Retype the tail of the data exactly, starting at the line containing "if three_ and" and stopping at the last line.

**DATA LISTING**
--------------------------------------------------

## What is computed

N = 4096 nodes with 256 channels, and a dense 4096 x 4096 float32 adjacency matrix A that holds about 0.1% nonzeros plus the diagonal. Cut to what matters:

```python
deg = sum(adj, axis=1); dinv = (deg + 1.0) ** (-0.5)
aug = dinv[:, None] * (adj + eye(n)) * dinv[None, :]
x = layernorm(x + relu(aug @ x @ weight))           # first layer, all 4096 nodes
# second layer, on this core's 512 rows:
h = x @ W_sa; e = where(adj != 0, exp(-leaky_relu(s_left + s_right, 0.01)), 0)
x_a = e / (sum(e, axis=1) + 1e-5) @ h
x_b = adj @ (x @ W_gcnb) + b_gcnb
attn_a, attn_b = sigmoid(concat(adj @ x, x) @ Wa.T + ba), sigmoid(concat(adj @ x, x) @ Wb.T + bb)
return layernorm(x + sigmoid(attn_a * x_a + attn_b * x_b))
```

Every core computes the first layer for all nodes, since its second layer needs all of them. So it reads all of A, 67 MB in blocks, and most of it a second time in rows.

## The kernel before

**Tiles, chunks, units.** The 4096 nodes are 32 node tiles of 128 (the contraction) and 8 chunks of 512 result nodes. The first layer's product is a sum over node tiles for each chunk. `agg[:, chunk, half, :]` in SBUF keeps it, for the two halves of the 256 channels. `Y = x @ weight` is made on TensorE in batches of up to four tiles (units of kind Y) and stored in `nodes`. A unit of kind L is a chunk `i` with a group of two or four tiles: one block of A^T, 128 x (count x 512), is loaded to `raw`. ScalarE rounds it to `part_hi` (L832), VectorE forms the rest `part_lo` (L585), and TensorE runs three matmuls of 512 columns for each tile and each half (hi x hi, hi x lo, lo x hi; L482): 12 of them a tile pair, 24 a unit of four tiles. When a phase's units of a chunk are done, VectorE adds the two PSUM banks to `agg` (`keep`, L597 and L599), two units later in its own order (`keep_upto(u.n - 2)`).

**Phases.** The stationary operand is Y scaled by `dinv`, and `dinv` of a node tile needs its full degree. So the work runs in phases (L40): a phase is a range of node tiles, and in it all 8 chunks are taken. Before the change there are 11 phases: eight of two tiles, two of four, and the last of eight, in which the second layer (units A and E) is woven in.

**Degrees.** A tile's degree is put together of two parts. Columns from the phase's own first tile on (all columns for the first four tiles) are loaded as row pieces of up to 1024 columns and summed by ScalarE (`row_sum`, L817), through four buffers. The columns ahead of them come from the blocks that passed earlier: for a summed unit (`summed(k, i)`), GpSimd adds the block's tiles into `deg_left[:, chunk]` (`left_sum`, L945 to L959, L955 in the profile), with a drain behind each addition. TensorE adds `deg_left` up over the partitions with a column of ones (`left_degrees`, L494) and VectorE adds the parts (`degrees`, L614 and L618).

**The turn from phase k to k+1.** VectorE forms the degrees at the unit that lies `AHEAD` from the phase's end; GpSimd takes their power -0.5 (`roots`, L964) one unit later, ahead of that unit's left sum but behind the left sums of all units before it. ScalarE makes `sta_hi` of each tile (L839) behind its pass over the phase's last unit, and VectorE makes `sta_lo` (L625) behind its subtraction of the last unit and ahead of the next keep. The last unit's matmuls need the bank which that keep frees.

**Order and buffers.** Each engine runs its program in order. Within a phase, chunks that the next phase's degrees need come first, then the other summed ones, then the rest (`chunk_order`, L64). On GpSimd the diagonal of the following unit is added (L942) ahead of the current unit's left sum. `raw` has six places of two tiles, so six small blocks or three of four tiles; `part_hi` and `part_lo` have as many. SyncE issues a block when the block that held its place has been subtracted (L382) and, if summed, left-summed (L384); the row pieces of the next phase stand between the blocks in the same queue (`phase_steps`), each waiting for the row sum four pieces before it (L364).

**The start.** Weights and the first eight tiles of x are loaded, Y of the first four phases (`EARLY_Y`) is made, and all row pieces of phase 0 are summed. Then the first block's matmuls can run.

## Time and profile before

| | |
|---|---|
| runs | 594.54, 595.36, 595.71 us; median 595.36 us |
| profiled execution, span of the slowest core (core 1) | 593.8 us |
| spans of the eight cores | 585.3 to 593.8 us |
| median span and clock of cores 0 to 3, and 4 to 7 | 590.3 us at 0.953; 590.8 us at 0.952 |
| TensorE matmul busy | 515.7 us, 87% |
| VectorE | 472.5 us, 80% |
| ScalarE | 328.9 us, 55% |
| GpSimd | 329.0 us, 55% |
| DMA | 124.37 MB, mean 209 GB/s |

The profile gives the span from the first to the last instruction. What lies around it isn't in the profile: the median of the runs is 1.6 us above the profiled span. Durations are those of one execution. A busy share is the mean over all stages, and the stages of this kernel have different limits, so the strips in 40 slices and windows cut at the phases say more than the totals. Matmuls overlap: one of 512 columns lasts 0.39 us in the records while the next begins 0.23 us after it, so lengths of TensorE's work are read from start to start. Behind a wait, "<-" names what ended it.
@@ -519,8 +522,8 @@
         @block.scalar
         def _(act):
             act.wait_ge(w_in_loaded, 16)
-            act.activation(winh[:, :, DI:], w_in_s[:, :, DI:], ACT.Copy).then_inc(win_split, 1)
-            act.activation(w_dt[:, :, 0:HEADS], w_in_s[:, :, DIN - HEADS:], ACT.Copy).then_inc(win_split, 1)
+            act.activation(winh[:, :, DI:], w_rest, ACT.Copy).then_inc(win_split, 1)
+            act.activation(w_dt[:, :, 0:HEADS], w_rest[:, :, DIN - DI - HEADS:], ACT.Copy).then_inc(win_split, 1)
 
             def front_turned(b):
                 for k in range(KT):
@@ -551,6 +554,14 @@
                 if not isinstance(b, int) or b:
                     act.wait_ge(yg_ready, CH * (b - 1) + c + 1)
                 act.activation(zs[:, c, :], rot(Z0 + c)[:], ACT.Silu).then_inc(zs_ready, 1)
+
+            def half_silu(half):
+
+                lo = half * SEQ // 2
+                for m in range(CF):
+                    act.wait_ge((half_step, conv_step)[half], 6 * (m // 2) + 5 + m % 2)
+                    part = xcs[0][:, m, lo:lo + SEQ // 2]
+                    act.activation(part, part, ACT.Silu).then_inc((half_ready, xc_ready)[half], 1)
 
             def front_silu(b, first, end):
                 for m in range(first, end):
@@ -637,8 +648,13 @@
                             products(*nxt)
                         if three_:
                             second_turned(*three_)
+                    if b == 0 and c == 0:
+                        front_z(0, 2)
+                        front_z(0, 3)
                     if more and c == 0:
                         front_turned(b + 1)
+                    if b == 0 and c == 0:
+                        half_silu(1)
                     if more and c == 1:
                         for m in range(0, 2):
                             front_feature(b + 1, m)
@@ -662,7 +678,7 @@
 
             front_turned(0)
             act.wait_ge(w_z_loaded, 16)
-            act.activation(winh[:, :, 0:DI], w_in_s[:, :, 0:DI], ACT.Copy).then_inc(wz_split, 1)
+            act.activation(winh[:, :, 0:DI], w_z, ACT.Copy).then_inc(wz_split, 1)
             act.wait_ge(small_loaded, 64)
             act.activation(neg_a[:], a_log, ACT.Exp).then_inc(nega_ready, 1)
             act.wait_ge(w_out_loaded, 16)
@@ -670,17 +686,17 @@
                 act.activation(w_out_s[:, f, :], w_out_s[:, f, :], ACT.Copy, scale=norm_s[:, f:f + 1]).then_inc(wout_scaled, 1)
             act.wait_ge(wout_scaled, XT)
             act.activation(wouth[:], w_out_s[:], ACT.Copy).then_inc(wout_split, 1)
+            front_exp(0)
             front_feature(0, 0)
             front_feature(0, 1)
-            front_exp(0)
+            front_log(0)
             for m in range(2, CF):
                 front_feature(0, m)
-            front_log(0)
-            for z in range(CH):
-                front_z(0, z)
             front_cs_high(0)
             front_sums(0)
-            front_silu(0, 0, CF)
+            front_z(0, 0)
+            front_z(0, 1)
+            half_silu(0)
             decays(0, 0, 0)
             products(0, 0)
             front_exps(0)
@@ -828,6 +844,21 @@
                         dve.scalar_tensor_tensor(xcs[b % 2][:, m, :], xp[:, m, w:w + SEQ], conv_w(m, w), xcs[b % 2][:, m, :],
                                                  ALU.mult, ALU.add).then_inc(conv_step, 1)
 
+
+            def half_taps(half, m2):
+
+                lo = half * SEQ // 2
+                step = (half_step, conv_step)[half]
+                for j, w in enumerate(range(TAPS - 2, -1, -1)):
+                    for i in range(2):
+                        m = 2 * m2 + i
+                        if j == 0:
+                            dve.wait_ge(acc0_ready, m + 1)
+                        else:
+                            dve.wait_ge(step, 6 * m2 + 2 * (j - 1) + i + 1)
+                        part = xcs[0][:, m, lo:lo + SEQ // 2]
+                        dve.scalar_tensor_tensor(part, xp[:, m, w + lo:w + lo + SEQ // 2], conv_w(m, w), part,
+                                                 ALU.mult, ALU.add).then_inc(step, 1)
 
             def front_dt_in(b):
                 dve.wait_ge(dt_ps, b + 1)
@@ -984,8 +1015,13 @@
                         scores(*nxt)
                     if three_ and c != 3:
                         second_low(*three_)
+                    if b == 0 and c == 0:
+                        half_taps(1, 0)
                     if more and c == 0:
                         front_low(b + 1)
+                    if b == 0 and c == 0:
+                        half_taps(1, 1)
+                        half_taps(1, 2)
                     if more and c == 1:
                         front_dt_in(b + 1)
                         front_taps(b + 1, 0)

--------------------------------------------------

**RESULT OF THE TASK**
                     if three_ and c != 3:
                         second_low(*three_)
+                    if b == 0 and c == 0:
+                        half_taps(1, 0)
                     if more and c == 0:
                         front_low(b + 1)
+                    if b == 0 and c == 0:
+                        half_taps(1, 1)
+                        half_taps(1, 2)
                     if more and c == 1:
                         front_dt_in(b + 1)
                         front_taps(b + 1, 0)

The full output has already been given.